The government of Azerbaijan has curtailed the ability of its citizens to express dissent, expose corruption or demand respect for human rights.

Index on Censorship has campaigned for press freedom and human rights in the country by highlighting abuses and individual cases like 2012 Index award winner Idrak Abbasov and the 2014 award winning Azadliq, an independent newspaper which has been nearly bankrupted. The government presents Azerbaijan as a forward-looking democracy while locking up fearless journalists and rights campaigners on trumped up charges, forcing some into hiding and others into exile. One of the Committee to Protect Journalists’ 10 most censored countries, Azerbaijan ranks at 162 on Reporters Without Borders’ 2015 World Press Freedom Index.

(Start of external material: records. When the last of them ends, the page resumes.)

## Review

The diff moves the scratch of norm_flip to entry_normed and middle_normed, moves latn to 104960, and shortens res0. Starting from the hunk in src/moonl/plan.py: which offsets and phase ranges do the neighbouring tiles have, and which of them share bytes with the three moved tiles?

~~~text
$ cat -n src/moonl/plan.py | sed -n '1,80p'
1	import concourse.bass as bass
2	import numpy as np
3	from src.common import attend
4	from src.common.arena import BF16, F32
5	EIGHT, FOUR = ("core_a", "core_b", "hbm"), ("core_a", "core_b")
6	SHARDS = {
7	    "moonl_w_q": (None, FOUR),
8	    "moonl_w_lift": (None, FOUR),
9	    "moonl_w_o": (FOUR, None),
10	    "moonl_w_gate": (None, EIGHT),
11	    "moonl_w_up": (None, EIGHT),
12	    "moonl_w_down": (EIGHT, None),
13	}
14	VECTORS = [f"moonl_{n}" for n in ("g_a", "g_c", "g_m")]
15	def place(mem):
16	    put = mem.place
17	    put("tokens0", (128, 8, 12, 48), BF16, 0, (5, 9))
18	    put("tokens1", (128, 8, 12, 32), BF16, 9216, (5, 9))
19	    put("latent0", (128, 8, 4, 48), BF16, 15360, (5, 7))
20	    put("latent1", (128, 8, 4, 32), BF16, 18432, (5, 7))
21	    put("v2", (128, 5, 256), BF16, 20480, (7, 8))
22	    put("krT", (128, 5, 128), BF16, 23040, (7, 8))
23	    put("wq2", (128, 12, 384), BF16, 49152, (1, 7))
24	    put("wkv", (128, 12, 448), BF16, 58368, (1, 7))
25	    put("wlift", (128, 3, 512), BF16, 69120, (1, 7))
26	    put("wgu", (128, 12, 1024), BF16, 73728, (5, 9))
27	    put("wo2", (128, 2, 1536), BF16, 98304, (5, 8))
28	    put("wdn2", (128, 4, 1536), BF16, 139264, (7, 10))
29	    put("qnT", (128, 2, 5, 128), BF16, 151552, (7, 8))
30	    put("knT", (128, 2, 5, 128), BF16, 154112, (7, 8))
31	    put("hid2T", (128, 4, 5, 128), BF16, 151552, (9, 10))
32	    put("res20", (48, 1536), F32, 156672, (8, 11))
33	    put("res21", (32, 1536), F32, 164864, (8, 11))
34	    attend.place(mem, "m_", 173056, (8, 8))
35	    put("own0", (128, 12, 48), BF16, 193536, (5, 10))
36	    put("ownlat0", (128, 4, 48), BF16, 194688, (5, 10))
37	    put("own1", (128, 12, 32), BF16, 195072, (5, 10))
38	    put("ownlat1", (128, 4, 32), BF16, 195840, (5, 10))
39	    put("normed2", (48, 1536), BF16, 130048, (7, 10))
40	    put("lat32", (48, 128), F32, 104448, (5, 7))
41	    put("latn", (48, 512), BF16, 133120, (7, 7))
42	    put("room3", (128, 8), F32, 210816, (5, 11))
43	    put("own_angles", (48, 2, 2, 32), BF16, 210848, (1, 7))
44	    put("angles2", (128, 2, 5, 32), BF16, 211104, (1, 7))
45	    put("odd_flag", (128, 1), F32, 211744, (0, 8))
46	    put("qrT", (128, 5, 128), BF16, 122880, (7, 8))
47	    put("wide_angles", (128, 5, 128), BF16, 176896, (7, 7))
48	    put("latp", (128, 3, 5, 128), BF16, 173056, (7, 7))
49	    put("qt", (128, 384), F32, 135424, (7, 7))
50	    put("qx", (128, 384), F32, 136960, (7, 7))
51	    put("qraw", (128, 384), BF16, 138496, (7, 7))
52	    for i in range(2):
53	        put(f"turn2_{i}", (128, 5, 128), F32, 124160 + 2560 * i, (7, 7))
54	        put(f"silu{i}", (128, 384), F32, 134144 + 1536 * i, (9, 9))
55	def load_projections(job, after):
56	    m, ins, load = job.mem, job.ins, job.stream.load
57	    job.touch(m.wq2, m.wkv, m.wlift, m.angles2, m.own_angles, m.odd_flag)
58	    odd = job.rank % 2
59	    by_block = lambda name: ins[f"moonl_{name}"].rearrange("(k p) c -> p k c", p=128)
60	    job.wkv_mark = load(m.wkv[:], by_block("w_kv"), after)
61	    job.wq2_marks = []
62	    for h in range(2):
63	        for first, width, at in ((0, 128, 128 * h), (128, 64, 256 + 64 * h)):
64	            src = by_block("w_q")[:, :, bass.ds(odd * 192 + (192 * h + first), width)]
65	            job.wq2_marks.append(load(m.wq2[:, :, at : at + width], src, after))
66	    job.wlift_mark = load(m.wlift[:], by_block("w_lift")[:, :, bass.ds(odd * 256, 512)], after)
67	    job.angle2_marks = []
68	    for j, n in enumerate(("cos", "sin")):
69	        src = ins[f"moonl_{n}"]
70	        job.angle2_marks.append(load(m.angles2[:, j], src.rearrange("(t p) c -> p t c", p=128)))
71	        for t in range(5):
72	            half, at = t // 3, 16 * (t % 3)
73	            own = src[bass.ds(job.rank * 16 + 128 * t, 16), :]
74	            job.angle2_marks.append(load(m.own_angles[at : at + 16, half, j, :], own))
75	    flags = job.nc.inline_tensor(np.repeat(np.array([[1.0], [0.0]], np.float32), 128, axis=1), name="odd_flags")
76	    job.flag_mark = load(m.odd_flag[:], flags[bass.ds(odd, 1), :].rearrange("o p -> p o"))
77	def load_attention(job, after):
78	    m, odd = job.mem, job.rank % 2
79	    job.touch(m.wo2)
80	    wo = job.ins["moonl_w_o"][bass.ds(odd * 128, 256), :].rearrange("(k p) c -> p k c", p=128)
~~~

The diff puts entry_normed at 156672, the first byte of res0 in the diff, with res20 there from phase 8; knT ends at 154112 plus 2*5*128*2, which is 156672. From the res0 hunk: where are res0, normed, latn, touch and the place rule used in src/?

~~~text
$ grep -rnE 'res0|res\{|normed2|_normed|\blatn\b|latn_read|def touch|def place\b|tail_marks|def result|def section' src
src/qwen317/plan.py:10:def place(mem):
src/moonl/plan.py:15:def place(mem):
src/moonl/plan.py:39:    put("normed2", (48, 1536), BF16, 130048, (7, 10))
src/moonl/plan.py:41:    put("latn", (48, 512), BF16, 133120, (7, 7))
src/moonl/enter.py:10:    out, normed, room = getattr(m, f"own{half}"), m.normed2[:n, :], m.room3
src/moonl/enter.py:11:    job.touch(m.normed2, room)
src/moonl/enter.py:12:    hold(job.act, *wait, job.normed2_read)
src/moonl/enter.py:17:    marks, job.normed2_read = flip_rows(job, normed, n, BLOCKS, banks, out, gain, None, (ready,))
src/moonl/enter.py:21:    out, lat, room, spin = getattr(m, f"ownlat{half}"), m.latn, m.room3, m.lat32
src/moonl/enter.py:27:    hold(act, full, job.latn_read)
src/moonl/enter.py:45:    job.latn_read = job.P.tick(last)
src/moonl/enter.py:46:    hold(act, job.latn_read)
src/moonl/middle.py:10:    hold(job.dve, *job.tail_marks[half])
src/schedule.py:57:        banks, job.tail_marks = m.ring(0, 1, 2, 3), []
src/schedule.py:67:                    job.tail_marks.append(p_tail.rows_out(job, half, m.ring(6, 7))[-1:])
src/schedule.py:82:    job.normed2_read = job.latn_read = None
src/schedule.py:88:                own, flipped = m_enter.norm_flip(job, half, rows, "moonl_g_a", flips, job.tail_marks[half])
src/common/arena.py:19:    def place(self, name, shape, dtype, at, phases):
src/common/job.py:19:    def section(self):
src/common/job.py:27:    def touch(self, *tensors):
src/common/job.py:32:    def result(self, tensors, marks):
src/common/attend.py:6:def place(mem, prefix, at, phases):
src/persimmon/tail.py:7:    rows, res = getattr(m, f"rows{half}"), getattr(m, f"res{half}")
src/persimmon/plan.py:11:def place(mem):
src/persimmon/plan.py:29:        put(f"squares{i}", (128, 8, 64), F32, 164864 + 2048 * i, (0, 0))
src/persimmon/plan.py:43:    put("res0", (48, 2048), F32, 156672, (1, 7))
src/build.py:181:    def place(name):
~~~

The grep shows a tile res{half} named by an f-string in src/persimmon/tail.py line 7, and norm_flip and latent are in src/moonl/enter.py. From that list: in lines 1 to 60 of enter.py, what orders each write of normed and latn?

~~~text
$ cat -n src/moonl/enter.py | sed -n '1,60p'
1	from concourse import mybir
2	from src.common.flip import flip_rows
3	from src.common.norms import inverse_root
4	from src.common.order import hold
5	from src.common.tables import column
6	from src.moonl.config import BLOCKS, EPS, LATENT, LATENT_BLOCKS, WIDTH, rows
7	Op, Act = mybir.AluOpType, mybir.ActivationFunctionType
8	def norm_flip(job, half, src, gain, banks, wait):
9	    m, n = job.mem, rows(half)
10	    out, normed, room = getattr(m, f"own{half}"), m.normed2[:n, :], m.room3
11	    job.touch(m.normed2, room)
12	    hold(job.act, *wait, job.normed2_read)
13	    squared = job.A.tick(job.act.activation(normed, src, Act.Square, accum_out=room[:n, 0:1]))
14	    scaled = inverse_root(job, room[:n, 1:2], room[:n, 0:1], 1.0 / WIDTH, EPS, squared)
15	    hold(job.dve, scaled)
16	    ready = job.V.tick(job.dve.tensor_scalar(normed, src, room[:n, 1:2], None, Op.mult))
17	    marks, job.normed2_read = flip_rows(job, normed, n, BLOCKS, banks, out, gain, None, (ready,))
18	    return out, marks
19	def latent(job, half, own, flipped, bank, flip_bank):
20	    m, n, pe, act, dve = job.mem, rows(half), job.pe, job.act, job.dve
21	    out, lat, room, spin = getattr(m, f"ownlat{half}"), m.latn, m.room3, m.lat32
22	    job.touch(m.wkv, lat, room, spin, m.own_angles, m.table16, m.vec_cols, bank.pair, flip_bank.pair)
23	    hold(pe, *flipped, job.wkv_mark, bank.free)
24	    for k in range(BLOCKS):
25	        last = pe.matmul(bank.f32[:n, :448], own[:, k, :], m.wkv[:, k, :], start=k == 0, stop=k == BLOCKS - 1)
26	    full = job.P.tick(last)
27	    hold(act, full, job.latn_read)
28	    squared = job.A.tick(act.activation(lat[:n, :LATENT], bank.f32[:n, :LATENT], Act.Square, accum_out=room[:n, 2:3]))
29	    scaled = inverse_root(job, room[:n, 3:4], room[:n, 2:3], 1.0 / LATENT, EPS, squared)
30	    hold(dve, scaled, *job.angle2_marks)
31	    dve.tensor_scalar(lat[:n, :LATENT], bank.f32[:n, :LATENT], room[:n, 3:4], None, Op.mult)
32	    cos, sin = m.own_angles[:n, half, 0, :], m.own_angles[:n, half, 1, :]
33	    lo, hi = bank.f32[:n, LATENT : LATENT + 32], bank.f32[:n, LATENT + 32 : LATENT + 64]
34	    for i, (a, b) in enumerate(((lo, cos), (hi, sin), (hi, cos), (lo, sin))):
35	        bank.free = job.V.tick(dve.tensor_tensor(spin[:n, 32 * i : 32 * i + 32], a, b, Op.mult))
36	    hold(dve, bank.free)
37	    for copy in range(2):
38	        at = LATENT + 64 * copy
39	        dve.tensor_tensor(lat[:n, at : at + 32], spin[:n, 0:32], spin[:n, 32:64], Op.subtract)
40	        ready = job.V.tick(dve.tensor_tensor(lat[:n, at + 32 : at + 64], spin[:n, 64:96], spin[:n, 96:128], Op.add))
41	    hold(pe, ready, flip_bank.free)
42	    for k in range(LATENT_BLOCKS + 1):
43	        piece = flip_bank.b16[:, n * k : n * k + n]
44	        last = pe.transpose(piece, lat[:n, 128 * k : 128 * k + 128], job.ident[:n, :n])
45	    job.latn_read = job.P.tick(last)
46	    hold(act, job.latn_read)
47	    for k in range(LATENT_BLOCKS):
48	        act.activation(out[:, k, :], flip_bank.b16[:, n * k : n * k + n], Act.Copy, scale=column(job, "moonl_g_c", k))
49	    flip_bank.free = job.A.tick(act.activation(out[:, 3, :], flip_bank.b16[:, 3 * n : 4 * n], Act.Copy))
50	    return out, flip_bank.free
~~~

Azerbaijan’s long assault on media freedom

Khadija Ismayilova

As a former Soviet republic, Azerbaijan has never had a strong record on press freedom. Since independence, the country’s journalists have been mistreated, while independent and opposition newspapers faced constant libel charges and other harassment from local law enforcement or criminal elements.

Journalists and outlets that support government policies are left alone to fill their pages with praise, while those who take a more critical approach are punished. Official court documents detail how journalists have been sent to prison on trumped-up charges of hooliganism, extortion, trafficking, and instigating mass protests and violence.